Let $C$ be a curve of genus $2$, say over $\mathbb C$. Think of $C$ as a Riemann surface for a moment. Then $\pi_1(C)$ is generated by four elements $a,b,c,d$ satisfying the relation $[a,b][c,d] = 1$. Let $p: \pi_1(C) \to S_3$ be the surjection that takes $a$ and $d$ to $(12)$, and $b$ and $c$ to $(123)$, and let $H \subset \pi_1(C)$ be the preimage under $p$ of a subgroup of order $2$ in $S_3$, so $H$ has index $3$ in $\pi_1(C)$ and is not normal.
Covering space theory shows that $H$ corresponds to a degree $3$ cover C' \to C of Riemann surfaces which is not Galois. Now the Riemann existence theorem shows that C' has a unique structure of algebraic curve over $\mathbb C$ so that C' \to C is an etale morphism, which will not be Galois.
This is the simplest sample in some strict sense: $\pi_1$ of a genus zero Riemann surface is trivial, while $\pi_1$ of a genus one curve is abelian (so all subgroups are normal), and all index two subgroups of a group are normal; thus we have to go to genus $2$ and a degree $3$ cover in order to find an example, and this is what I have done. [Added: I should add that this is the simplest example if one wants an etale morphism of projective curves; Georges found a simpler example in his answer by considering non-projective curves.]

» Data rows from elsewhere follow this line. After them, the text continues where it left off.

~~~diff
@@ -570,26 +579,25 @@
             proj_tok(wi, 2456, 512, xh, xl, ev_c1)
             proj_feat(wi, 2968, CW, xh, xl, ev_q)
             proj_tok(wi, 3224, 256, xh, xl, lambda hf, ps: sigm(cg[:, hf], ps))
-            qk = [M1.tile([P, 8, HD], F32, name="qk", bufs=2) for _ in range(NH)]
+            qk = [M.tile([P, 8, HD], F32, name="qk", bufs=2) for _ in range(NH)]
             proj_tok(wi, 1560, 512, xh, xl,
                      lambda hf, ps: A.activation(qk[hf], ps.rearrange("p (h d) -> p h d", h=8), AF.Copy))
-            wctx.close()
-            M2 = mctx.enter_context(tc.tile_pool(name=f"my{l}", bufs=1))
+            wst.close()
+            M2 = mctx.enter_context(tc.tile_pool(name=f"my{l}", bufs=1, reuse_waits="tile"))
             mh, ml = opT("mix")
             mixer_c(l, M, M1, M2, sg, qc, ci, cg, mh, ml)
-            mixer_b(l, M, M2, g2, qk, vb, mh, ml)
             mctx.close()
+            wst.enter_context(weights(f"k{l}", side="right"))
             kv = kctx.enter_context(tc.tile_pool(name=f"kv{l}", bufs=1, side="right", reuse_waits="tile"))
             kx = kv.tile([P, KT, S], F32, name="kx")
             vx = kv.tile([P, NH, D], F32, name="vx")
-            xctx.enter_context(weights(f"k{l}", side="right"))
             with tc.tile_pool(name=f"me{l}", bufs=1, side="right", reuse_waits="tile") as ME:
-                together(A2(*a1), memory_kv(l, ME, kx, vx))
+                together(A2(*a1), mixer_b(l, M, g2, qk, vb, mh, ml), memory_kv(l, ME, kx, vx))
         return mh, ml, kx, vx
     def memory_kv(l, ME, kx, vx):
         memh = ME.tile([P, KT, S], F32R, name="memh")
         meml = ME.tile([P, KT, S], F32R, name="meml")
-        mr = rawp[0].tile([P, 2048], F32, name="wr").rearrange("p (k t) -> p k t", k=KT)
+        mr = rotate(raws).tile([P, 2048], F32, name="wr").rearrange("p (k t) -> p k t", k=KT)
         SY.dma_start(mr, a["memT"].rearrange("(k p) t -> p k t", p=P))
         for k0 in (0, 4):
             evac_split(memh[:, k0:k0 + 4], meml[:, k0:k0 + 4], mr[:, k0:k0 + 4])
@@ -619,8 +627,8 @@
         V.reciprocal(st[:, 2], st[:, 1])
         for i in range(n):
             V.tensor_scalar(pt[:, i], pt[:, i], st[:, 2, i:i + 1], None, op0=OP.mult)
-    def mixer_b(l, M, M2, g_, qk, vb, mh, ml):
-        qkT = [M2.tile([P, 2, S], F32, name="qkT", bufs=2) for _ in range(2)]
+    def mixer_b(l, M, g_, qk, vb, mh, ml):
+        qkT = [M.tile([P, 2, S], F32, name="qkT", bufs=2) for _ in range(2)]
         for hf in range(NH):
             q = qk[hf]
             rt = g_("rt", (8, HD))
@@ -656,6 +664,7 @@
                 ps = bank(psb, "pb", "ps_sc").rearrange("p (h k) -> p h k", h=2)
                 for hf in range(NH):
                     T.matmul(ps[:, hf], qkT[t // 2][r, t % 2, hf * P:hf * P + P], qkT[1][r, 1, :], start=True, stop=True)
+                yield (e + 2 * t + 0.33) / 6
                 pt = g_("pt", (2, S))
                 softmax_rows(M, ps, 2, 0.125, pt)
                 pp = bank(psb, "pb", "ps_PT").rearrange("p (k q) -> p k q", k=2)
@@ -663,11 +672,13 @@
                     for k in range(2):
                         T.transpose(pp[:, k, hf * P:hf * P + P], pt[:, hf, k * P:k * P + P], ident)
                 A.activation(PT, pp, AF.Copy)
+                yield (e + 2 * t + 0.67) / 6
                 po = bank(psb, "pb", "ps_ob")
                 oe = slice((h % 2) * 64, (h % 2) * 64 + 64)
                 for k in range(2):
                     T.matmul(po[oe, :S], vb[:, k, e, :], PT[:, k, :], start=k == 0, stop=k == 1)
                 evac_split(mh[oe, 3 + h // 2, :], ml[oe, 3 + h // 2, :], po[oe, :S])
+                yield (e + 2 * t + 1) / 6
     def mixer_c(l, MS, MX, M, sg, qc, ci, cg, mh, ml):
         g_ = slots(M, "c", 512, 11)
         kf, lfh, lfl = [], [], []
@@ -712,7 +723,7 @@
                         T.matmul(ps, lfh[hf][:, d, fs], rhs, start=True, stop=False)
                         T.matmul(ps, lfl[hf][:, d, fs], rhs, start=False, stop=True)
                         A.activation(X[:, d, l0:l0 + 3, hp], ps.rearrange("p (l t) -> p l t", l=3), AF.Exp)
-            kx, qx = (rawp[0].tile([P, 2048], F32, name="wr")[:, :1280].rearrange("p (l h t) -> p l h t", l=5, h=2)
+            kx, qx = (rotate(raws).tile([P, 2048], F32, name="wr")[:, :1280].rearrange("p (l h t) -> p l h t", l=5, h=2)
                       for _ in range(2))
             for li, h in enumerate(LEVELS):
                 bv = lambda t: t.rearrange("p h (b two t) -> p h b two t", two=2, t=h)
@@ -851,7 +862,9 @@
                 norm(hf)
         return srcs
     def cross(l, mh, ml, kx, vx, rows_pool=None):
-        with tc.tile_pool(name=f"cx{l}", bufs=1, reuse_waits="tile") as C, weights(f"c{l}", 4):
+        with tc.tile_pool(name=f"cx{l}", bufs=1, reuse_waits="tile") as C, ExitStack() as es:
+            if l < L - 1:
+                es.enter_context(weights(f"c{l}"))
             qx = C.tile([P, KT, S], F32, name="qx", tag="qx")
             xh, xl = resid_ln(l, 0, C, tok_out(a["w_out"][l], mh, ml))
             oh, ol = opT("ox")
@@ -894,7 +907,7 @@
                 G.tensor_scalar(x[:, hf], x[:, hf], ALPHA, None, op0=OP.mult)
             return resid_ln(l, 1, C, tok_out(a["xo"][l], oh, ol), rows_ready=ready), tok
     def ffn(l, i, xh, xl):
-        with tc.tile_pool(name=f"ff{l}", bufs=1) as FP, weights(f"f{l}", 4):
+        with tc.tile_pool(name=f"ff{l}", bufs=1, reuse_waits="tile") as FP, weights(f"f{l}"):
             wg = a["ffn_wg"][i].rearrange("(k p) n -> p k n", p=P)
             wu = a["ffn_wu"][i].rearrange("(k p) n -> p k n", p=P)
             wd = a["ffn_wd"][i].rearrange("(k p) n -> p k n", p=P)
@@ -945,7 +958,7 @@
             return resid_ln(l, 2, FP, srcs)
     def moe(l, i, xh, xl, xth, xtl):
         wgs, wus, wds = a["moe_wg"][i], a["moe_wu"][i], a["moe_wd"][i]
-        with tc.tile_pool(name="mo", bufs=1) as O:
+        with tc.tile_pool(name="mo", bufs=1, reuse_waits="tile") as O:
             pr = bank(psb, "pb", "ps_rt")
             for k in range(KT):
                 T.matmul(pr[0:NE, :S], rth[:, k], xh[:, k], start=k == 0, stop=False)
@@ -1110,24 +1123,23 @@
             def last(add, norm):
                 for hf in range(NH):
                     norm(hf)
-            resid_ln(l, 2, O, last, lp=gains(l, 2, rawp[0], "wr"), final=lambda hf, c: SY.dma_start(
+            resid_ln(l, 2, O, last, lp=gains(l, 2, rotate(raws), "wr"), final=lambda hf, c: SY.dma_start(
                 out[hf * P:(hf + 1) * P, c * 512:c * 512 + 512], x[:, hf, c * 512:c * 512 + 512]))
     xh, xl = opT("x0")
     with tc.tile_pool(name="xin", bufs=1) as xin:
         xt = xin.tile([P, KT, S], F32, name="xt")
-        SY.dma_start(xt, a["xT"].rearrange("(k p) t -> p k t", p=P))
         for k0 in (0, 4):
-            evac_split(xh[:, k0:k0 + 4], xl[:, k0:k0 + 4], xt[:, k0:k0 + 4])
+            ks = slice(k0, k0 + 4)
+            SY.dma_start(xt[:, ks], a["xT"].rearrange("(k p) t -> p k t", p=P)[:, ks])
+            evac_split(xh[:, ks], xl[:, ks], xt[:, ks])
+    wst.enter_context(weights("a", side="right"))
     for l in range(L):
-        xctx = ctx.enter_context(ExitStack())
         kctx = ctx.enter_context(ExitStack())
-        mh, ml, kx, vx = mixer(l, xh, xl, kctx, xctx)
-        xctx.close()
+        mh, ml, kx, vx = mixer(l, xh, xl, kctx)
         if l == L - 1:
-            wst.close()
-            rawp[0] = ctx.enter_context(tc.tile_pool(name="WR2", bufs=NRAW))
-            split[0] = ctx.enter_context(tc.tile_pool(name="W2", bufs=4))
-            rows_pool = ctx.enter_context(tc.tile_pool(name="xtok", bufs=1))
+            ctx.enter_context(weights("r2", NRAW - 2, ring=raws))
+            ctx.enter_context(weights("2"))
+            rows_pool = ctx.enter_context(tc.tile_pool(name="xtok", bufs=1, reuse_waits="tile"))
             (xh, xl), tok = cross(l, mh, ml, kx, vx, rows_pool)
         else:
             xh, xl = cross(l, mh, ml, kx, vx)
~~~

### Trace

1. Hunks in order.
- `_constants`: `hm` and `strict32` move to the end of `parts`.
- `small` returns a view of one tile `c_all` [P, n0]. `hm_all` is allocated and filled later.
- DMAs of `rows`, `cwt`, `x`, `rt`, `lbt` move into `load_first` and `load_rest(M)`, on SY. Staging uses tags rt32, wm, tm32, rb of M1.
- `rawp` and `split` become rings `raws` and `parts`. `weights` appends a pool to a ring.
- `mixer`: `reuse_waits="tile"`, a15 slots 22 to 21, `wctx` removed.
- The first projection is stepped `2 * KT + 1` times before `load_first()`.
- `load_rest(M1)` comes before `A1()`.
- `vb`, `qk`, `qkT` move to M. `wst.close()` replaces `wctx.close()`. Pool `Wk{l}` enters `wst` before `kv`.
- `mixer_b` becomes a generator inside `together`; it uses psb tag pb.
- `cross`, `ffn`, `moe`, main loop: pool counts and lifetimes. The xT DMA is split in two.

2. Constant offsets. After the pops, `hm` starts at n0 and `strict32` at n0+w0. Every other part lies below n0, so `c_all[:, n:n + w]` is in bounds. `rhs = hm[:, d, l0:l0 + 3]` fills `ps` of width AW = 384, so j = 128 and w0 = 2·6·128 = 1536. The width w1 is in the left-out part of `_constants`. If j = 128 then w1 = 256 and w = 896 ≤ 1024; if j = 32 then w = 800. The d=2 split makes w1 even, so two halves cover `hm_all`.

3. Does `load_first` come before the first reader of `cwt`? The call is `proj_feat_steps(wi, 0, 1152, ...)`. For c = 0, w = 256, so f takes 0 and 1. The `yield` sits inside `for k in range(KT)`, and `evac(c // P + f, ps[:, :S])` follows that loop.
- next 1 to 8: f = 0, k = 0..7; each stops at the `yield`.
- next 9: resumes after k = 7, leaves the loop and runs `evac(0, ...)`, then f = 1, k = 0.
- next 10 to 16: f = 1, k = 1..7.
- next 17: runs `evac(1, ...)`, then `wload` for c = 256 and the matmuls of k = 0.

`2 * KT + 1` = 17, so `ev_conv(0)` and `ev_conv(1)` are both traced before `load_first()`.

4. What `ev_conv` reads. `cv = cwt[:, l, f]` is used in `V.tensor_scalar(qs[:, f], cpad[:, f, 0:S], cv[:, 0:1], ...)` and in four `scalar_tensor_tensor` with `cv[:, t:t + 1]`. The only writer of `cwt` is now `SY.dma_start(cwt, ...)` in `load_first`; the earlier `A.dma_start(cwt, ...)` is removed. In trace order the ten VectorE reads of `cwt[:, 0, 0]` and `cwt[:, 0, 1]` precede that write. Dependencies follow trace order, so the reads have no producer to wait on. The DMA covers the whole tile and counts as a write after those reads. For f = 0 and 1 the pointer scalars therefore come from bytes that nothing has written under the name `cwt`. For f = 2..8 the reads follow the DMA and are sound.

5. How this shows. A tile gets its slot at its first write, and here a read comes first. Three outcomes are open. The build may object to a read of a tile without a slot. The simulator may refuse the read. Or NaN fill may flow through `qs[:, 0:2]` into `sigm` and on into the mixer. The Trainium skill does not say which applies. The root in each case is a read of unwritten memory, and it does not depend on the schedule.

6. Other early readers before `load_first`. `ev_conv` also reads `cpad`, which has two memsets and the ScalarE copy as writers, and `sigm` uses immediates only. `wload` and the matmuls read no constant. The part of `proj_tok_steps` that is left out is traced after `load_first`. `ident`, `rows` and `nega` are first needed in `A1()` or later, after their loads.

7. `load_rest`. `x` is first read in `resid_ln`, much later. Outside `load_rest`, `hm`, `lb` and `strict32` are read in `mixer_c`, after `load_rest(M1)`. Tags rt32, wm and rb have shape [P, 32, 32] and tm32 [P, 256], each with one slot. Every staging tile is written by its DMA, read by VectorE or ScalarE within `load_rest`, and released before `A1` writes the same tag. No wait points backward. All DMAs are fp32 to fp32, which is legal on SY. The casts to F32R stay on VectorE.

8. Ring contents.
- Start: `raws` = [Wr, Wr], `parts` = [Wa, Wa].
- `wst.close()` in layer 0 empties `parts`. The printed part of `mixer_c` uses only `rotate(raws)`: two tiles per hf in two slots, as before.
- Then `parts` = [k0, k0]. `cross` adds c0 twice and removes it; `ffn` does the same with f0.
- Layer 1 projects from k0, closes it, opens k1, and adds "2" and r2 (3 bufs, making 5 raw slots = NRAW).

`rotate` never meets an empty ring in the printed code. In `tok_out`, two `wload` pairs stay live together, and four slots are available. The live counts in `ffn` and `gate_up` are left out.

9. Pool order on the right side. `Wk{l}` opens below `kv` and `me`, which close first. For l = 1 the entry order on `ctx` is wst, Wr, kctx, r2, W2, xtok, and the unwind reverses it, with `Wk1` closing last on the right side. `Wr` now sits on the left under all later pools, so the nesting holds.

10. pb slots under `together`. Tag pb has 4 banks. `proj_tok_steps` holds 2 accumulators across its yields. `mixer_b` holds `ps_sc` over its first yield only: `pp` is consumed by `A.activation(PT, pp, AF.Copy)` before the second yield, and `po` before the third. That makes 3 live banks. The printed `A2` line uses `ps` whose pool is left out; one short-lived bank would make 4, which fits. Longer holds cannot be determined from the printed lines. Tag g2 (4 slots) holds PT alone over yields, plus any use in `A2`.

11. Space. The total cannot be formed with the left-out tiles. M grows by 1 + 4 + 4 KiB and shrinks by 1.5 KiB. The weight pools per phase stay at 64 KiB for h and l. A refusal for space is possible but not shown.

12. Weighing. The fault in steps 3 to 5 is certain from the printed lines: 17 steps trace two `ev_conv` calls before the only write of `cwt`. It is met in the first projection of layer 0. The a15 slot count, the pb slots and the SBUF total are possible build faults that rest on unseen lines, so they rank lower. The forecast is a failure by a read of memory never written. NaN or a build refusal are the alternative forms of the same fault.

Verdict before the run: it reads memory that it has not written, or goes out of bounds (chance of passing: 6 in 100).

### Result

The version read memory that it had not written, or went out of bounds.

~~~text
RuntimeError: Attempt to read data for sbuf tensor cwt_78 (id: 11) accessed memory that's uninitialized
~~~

Of course, one could write down examples with explicit algebraic equations, but I would have to begin with a genus $2$ curve, which is of the form $y^2 = f(x)$ for some degree $5$ or $6$ equation, and then write down C' explicitly. By Riemann--Hurwitz, C' has genus $4$, so I would then have to write down an equation for a genus $4$ curve, and find an explict degree $3$ map to $C$. I haven't tried to do this; it's probably a good exercise, though.